Вместе с шинелью появляется Другой и появляется мир в его целом: город, витрины магазинов, женщины. Впервые возникает пространство. Мир, оказывается, велик. Возникает чувство тревоги, появляется страх. Всего этого Акакий Акакиевич раньше не знал. Раньше он не нуждался в защите. Он имел до этого, так сказать, эмбриональный статус. Был функцией своего письма: жил посреди строки, которая заменяла ему материнскую утробу, населял канцелярскую писанину. В целом Акакий Акакиевич проживает судьбу насекомого: личинка, куколка, гусеница и, наконец, мотылек, который меняет саму среду обитания (призрак). Последовательность метаморфоз персонажа Шинели бессмысленна с точки зрения мира, но она осмысленна как игра субъекта .

Не понимая и не пытаясь понять смысл написанного, Акакий Акакиевич двигался по поверхности раздела между значением знака и самим знаком. Этот его уникальный статус очерчен, и он же дан как работа слова, как шум повести:

«Это, право, совершено того…»

«Этаково-то дело этакое, - говорил он сам себе, - я, право, и не думал, чтобы оно вышло того...»

Авторская речь, пересыпанная тавтологией, навязчивым повтором однокоренных слов, наслоением местоимений продолжает технику чувственного косноязычия:

Итак, вот каким образом произошло все это. Мы привели потому это, чтобы читатель мог сам видеть, что это случилось совершено по необходимости…

точно как будто

предоставляется … представить

одно значительное лицо… был незначительным лицом в сравнении с другими, еще значительнейшими.…

Так вот как! Наконец вот что вышло, а я, право, совсем и предполагать не мог, чтобы оно было этак.

Говорить так, чтобы ничего не сказать… Б. Эйхенбаум в своей классической работе этот момент, как нам видится, упускает. Он выпадает из последовательности мимико-декламационого сказа. Ведь это – провалы речи. Имя звукоречи еще недостаточно.

Просто удержать в пределах текста, заворожив читателя, опутав его паутиной слов. Ролан Барт описывает нашу языковую ситуацию так:

Невнятно переданное сообщение вдвойне несостоятельно: с одной стороны, его трудно понять, но с другой стороны, при некотором усилии его все же понять можно; оно не находит себе места ни внутри языка[9], ни вне его – это языковый шум[10]

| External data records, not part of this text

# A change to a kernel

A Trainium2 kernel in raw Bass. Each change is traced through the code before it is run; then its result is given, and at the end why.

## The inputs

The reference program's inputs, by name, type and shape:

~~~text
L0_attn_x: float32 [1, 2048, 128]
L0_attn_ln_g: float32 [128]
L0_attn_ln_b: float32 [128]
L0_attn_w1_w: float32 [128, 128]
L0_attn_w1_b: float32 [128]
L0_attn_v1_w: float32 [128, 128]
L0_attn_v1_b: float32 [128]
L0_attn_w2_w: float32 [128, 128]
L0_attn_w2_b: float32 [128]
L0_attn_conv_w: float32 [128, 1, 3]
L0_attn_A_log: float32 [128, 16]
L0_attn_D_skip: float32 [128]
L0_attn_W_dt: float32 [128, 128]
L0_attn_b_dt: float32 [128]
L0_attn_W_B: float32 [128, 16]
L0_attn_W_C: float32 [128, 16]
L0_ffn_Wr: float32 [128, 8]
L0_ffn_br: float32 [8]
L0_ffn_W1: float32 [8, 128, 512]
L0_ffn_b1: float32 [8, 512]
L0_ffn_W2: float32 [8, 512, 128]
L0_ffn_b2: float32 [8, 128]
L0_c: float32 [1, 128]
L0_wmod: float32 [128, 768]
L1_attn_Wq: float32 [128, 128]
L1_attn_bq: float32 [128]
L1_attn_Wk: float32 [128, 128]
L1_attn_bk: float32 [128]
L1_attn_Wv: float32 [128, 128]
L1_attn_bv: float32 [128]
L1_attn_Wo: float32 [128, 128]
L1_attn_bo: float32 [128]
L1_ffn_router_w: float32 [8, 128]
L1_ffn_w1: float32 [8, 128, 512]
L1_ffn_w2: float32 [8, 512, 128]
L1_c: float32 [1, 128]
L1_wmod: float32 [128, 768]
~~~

Записывая свой текст, скриптор, в сущности, говорит на языке грудного младенца -  повелительном,  машинальном, бесстрастном; это поток причмокиваний[11]

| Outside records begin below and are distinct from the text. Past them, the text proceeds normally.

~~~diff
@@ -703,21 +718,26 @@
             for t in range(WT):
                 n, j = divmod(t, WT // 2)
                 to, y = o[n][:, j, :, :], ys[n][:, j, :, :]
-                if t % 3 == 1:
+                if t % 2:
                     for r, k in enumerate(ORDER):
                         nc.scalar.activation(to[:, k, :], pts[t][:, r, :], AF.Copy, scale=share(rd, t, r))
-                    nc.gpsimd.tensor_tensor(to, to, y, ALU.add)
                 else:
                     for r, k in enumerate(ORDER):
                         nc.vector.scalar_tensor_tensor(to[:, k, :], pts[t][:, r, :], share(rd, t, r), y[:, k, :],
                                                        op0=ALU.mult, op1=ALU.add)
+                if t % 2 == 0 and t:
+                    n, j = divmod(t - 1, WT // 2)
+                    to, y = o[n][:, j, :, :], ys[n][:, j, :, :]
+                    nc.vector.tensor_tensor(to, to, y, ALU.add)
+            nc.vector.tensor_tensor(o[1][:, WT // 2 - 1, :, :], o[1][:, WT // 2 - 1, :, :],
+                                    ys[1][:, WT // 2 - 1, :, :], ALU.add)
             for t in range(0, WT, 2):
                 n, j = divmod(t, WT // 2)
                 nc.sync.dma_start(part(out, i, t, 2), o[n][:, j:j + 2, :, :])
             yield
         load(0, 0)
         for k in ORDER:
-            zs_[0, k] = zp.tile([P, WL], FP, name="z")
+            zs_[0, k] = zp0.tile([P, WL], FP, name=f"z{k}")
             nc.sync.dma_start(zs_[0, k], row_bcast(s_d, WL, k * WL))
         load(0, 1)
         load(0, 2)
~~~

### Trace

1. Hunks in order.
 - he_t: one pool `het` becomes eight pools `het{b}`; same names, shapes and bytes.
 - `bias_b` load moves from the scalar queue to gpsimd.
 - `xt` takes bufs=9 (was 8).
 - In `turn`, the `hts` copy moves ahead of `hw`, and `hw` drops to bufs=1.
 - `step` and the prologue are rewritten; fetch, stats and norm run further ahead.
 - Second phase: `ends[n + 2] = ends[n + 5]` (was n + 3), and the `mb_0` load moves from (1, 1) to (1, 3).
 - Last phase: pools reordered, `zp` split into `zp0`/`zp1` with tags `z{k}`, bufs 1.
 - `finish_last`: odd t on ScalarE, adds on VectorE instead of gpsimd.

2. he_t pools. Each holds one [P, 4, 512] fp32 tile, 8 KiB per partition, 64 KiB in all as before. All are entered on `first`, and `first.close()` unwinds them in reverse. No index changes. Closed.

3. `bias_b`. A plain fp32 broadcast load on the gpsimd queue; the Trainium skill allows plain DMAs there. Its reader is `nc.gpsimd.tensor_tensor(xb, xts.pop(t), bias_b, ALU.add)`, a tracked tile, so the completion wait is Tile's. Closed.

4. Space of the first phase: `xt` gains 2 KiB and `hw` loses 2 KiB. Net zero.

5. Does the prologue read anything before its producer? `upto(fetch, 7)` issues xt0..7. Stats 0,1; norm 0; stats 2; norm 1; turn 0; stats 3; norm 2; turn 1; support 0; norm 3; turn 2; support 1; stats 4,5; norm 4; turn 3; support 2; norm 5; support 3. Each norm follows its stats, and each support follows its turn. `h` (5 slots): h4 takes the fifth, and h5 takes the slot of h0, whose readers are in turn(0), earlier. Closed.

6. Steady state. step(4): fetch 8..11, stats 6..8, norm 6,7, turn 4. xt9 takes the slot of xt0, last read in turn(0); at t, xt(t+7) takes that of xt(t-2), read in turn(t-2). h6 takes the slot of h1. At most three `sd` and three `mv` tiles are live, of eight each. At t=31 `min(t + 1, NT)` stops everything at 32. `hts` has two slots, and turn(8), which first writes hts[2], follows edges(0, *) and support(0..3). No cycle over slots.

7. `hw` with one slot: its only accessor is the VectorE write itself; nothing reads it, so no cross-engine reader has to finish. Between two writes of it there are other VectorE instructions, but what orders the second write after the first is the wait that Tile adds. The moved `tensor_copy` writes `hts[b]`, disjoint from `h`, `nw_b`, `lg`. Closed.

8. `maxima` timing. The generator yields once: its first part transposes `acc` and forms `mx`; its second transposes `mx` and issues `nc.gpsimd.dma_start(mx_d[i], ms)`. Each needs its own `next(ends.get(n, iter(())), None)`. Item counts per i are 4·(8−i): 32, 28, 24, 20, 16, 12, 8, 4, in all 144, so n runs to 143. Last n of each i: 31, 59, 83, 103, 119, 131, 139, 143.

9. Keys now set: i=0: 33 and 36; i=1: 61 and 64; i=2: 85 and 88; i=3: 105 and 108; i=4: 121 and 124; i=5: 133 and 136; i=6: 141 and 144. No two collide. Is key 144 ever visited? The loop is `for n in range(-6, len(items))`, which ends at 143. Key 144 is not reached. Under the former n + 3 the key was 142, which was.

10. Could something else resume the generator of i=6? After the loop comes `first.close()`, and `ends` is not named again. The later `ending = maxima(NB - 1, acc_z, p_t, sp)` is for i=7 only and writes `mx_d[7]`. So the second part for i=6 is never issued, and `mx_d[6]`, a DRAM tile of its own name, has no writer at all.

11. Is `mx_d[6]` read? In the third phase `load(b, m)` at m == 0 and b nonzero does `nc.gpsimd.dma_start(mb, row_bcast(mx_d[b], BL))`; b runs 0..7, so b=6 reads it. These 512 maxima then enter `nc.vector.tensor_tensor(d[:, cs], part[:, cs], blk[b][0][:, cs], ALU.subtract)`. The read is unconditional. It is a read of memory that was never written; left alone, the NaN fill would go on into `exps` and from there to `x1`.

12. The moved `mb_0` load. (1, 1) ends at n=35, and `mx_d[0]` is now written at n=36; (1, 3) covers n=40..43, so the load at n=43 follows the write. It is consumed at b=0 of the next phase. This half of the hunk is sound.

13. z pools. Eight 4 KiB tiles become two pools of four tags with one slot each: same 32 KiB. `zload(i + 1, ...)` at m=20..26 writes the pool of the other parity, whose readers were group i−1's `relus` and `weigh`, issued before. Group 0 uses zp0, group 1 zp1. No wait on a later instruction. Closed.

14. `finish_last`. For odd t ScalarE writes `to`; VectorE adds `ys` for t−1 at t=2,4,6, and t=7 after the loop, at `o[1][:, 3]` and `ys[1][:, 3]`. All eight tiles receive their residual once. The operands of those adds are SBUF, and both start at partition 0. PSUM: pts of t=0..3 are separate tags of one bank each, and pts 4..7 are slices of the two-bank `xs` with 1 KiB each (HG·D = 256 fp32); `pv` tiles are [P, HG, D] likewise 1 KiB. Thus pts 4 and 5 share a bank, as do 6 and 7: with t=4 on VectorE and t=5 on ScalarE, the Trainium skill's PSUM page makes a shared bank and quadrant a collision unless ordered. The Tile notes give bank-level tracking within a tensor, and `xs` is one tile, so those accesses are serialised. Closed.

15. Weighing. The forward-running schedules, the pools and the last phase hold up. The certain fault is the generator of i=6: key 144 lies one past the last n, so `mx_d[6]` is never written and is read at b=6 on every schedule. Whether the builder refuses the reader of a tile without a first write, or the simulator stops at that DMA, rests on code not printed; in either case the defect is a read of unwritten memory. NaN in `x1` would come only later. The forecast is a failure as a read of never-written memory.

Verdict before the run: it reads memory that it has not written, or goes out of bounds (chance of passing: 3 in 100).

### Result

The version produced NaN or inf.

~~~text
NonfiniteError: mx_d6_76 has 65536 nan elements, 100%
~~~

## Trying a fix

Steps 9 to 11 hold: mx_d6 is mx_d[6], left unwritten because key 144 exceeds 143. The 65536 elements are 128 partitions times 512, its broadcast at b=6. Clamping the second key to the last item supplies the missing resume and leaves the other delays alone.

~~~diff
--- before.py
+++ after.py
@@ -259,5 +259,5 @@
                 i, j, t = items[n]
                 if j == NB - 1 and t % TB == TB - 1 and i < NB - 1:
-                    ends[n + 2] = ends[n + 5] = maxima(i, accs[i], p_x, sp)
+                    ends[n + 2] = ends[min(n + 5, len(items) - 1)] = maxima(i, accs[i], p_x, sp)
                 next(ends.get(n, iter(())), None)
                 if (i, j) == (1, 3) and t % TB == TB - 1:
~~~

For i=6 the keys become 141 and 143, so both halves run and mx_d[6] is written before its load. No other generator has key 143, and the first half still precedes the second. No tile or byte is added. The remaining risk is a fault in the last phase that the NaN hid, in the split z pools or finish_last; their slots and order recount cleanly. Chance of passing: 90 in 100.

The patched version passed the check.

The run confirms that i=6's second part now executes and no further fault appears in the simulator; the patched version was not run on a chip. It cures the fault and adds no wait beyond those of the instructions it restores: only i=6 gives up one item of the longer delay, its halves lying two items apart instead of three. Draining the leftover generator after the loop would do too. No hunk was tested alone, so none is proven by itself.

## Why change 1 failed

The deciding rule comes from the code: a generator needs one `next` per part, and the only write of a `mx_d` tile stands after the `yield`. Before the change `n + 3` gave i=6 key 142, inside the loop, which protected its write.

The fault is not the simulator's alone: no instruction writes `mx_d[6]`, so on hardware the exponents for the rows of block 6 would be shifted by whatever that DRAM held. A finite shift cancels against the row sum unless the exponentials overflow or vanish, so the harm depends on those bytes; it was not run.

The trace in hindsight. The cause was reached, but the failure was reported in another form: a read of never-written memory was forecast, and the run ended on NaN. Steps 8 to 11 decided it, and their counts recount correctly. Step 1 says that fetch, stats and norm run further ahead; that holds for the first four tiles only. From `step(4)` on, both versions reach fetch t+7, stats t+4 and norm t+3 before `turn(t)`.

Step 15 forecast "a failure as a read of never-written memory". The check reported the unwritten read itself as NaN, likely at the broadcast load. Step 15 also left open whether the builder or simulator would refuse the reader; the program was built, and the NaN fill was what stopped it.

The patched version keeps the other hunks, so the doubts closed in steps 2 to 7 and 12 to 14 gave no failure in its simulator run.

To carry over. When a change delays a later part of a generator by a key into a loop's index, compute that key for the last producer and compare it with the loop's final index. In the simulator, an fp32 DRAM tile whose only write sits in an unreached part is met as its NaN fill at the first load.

На наш взгляд последние слова Акакия Акакиевича  по существу дела близки известному fort – da Фрейда, ставшее позднее эталоном для Лакана. Фрейд описывает этап прозрения мальчика, нашедшего выход из отчаяния, в которое приводил его уход матери в театр. Он отбрасывал и притягивал к себе игрушку, сопровождая эти действия словами: прочь – сюда. Он символически овладел не матерью, подменив ее игрушкой, но собственно отсутствием и присутствием, как таковыми. Подчинил их себе. Он нашел различающие их слова и тем самым, по Лакану, приобрел статус субъекта. Так и этак нашего персонажа уступают по своей отчетливости языковой оппозиции маленького немца. Он не овладел ни присутствием, ни отсутствием, поскольку сам не принадлежал вполне ни тому, ни другому.

Досубъектное сознание позднее воспроизводит Андрей Белый в Котике Летаеве. Он использует технику серий, отдалено напоминающую Гоголя. Но Белый описывает муки рождения сознания младенца, не муки жизни взрослого младенца. Он, в отличие от Гоголя, занят восприятием мира. Серии означающих здесь предшествуют субъекту и создают его.

Итак: досубъектное, сумеречное, инфантильное, непробужденное сознание… - почему, спрашивается? Почему оно так волновало Гоголя? Да где он его взял? Только ли это фаза становления, как у Белого?

Непробужденности субъекта соответствует на другом полюсе мистерия имен собственных. Досубъктный статус не допускает единичности. Мистерия начинается беспримерным хаосом неудобоваримых имен из святцев. Это вулканическое брожение имени, не могущего никого назвать. Имена же присутствующих при крещении указуют на неопределенное множество. И тогда имя персонажа рождает самого себя: Акакий Акакиевич. В дальнейшем появляется генерал, данный, кстати, как объемная, многомерная фигура, но размещенный промеж двух имен: он имеет собственное имя, оно зафиксировано в тексте, но он его лишен. Два имени, отражаясь друг от друга и переадресуя друг к другу, подобны двум зеркалам, создающими эффект бесконечности. Имя не указует на единичность и единственность, но, напротив, топит в бесконечной и ложной перспективе.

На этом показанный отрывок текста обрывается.